Hypersuperfaces

Today I want to talk about hypersurfaces.

The hypersurfaces is a mathematical concept widely used in physics with a very bombastic name, mainly because of the hyper prefix denotes something that is very large, and therefore very complicated.

At the end, like every mathematical concept, is not as fierce as they paint and following definitions hair stand on end or that I would play pasaros hours giving “reverse” between palaver to understand them, understand (like everything in mathematics) that is a chorrada authentic.

If the definition of hypersurface reference to topological spaces homeomorphic (as said, a word) is done and that means simply is continuous (which has no points that pyran to infinity so for the good) and, above all, Conversely, it is also continuous, so we understand a hypersurface is but a surface, a plane, or space (I think that would hyperspace and not go faster than light) represented or painted or He wants to know in a simple way.

That is to say without going into too much mathematics to not lose you, it is to take something, a very complicated area and represent more easily, such as taking a torus (a donut, go) and represent it in a two-dimensional plane, one surface.

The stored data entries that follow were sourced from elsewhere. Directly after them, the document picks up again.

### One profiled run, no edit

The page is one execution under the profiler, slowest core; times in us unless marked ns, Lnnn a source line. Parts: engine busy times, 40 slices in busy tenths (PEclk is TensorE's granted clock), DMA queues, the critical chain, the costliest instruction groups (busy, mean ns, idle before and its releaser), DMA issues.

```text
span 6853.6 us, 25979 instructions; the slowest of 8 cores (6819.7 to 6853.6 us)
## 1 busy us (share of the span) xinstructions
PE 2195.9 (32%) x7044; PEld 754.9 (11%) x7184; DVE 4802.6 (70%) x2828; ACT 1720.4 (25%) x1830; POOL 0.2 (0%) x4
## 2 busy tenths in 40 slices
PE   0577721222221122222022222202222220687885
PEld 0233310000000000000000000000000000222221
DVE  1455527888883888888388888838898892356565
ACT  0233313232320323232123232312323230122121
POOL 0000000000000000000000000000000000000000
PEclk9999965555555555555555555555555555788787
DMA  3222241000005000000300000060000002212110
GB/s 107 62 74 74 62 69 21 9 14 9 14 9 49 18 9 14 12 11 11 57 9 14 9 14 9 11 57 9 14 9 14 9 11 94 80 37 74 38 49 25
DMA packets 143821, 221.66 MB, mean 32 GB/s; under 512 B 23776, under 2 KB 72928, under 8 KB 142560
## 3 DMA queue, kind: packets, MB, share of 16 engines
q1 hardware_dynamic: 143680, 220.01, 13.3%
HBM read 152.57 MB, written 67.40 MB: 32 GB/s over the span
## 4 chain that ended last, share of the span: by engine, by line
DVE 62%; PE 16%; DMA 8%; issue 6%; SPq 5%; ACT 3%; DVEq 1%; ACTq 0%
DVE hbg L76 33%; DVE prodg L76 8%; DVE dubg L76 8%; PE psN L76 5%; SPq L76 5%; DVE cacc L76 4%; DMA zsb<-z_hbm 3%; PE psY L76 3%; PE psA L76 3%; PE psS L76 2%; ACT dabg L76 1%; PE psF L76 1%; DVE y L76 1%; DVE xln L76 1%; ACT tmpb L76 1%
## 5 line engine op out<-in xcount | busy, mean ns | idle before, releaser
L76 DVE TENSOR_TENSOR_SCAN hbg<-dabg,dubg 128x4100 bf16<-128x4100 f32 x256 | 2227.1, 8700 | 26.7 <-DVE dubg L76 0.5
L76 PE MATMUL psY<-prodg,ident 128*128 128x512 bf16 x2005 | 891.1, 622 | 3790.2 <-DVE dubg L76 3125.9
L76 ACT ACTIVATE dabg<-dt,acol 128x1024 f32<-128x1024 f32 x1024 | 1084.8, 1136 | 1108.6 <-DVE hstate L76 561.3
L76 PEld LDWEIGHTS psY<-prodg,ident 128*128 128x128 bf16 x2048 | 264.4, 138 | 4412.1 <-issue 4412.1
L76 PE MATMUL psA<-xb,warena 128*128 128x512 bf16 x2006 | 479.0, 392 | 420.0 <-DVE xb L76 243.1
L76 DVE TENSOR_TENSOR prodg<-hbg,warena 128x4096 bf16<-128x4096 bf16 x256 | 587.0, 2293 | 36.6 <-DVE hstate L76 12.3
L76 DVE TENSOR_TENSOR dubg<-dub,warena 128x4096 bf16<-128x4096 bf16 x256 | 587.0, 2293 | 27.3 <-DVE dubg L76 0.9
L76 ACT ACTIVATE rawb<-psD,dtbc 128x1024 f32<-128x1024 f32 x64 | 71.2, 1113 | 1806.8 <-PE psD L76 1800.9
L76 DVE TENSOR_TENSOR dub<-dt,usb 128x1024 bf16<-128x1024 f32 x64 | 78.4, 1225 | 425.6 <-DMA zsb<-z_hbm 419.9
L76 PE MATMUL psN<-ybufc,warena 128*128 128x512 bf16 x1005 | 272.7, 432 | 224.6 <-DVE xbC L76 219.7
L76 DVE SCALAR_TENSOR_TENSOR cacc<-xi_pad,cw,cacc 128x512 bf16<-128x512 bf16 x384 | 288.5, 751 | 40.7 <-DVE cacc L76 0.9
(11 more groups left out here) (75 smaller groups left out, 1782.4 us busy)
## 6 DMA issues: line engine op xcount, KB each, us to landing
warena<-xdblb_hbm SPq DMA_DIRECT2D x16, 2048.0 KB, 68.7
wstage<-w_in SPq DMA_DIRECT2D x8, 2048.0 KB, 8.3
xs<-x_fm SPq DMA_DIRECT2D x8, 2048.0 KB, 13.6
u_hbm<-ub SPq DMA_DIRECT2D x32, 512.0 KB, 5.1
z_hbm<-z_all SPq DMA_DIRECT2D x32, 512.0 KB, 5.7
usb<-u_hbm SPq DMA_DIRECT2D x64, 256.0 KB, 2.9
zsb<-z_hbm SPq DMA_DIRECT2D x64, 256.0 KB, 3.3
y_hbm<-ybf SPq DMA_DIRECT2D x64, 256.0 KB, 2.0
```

For example, the other day when I commented Minkowski space, that of the cones of the future and the past as the speed of light, you indicate that the origin was in a plane. Well, if not a plane, it is a 2-dimensional hypersurface representing whether a 3-dimensional surface. That is, all standard in 3-dimensional space is represented there in 2 with a new axis is time. This helps us understand the light cone, as is formed and above all it means.

The hypersurfaces are widely used in physics, differential geometry. It is therefore essential for a physical not only have the “cursed analysis” in the head and if the “simple algebra”.

And you say, why ?. As for something a theoretical physicist will have in the mouth all day tensioners.

Now is the moment beatings, so you can jump because with what I have told you all this time is that you know what a tensor.

Differential geometry is necessary to Riemannian geometry (he never if I write well and so I will) because its non-Euclidean way better define the possible geometry of space time and help, using tensioners, to maintain and calculate properties the objects simply. As we know that space is not flat and the actual geometry of the universe is unknown, through geometry “Riemanna” in local areas where the curvature is practically zero helps us to simplify algebraic calculations tensioners that apply through a very simple rules. In addition, this geometry is so simple that step into space Euclidio (the life) is almost trivial can thus, the data, simply match them with reality. We’re going to move from Rienmann to lifelong is easy.

Therefore, differential geometry and Riemann geometry are basic to relativity and the equations of string, where, through hypersurfaces (which are mixed together) can come to calculate the equations of the string (and their interactions).

And, as a final colophon. If you want to study physics, no despise on algebra, something that teachers often give these subjects do you learn either through ignorance or because they can not give importance to these matters as physicist future.

This site uses Akismet to reduce spam. Learn how your comment data is processed.